Particle accelerators are complex machines with many different parts that change and influence the particle beam constantly. One challenge with high-intensity beams is that they are relatively large and hard to handle. Particles in accelerators travel in groups referred to as bunches.
Roughly one hundred billion protons are in one bunch, and they need their space. The beam pipes – through which particles travel inside the accelerator – need to be big enough for the bunches to fit. Otherwise particles will scrape the inner surface of the pipes and get lost in the equipment.
The Main Injector, a 2-mile-circumference racetrack for protons, is the most powerful particle accelerator in operation at Fermilab. It provides proton beams for various particle physics experiments as well as Fermilab Test Beam Facility. Photo: Reidar Hahn
Such losses, as they’re called, need to be controlled, so while working on creating the conditions to generate a high-power beam, scientists also study where particles get lost and how it happens.

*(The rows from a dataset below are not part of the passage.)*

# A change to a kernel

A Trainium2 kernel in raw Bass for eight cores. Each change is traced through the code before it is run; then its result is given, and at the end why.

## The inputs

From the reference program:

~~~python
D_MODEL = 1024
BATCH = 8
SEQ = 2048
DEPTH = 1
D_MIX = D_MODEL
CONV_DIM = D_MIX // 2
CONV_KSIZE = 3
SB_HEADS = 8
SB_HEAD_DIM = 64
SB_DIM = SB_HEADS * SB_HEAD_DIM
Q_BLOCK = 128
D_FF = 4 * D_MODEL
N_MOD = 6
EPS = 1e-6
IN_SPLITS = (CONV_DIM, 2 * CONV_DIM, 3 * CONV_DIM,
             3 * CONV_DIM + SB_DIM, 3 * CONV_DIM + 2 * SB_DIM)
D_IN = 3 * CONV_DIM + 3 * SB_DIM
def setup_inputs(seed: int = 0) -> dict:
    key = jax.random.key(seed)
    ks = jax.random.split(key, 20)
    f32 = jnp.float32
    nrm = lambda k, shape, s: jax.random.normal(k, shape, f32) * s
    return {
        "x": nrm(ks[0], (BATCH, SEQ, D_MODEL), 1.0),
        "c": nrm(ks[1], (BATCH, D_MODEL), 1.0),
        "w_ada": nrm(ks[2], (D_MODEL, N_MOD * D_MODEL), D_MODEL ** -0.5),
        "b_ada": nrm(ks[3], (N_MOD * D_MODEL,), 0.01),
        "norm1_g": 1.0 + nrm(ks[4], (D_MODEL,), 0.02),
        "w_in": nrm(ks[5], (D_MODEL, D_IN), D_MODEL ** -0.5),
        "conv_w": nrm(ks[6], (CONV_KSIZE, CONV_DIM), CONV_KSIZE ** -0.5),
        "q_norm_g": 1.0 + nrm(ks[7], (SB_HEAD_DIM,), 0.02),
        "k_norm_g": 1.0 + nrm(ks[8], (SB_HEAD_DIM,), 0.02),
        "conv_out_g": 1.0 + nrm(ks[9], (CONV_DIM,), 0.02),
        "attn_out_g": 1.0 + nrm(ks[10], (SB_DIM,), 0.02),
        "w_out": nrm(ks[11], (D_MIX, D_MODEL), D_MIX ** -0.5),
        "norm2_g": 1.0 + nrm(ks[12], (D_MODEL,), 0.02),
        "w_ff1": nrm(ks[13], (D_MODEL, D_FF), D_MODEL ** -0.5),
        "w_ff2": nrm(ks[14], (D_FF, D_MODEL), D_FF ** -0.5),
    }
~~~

They perform a number of engineering feats that allow them to catch the wandering particles before they damage something important in the accelerator tunnel.
To generate high-power beams, the scientists and engineers at Fermilab use two accelerators in parallel. The Main Injector is the driver: It accelerates protons and subsequently smashes them into a target to create neutrinos. Even before the protons enter the Main Injector, they are prepared in the Recycler.
The Fermilab accelerator complex can’t create big bunches from the get-go, so scientists create the big bunches by merging two smaller bunches in the Recycler. A small bunch of protons is sent into the Recycler, where it waits until the next small bunch is sent in to join it. Imagine a small herd of cattle, and then acquiring a new herd of the same size. Rather than caring for them separately, you allow the two herds to join each other on the big meadow to form a big herd. Now you can handle them as one herd instead of two.
In this way Fermilab scientists double the number of particles in one bunch. The big bunches then go into the Main Injector for acceleration. This technique to increase the number of protons in each bunch had been used before in the Main Injector, but now the Recycler has been upgraded to be able to handle the process as well.
“The real bonus is having two machines doing the job,” said Ioanis Kourbanis, who led the upgrade effort. “Before we had the Recycler merging the bunches, the Main Injector handled the merging process, and this was time consuming. Now, we can accelerate the already merged bunches in the Main Injector and meanwhile prepare the next group in the Recycler. This is the key to higher beam powers and more neutrinos.”
Fermilab scientists and engineers were able to marry two advantages of the proton acceleration technique to generate the desired truckloads of neutrinos: increase the numbers of protons in each bunch and decrease the delivery time of those proton to create neutrinos.
“Attaining this promised power is an achievement of the whole laboratory,” Nagaitsev said. “It is shared with all who have supported this journey.”
The new heights will open many doors for the experiments, but no one will rest long on their laurels. The journey for high beam power continues, and new plans for even more beam power are already under way.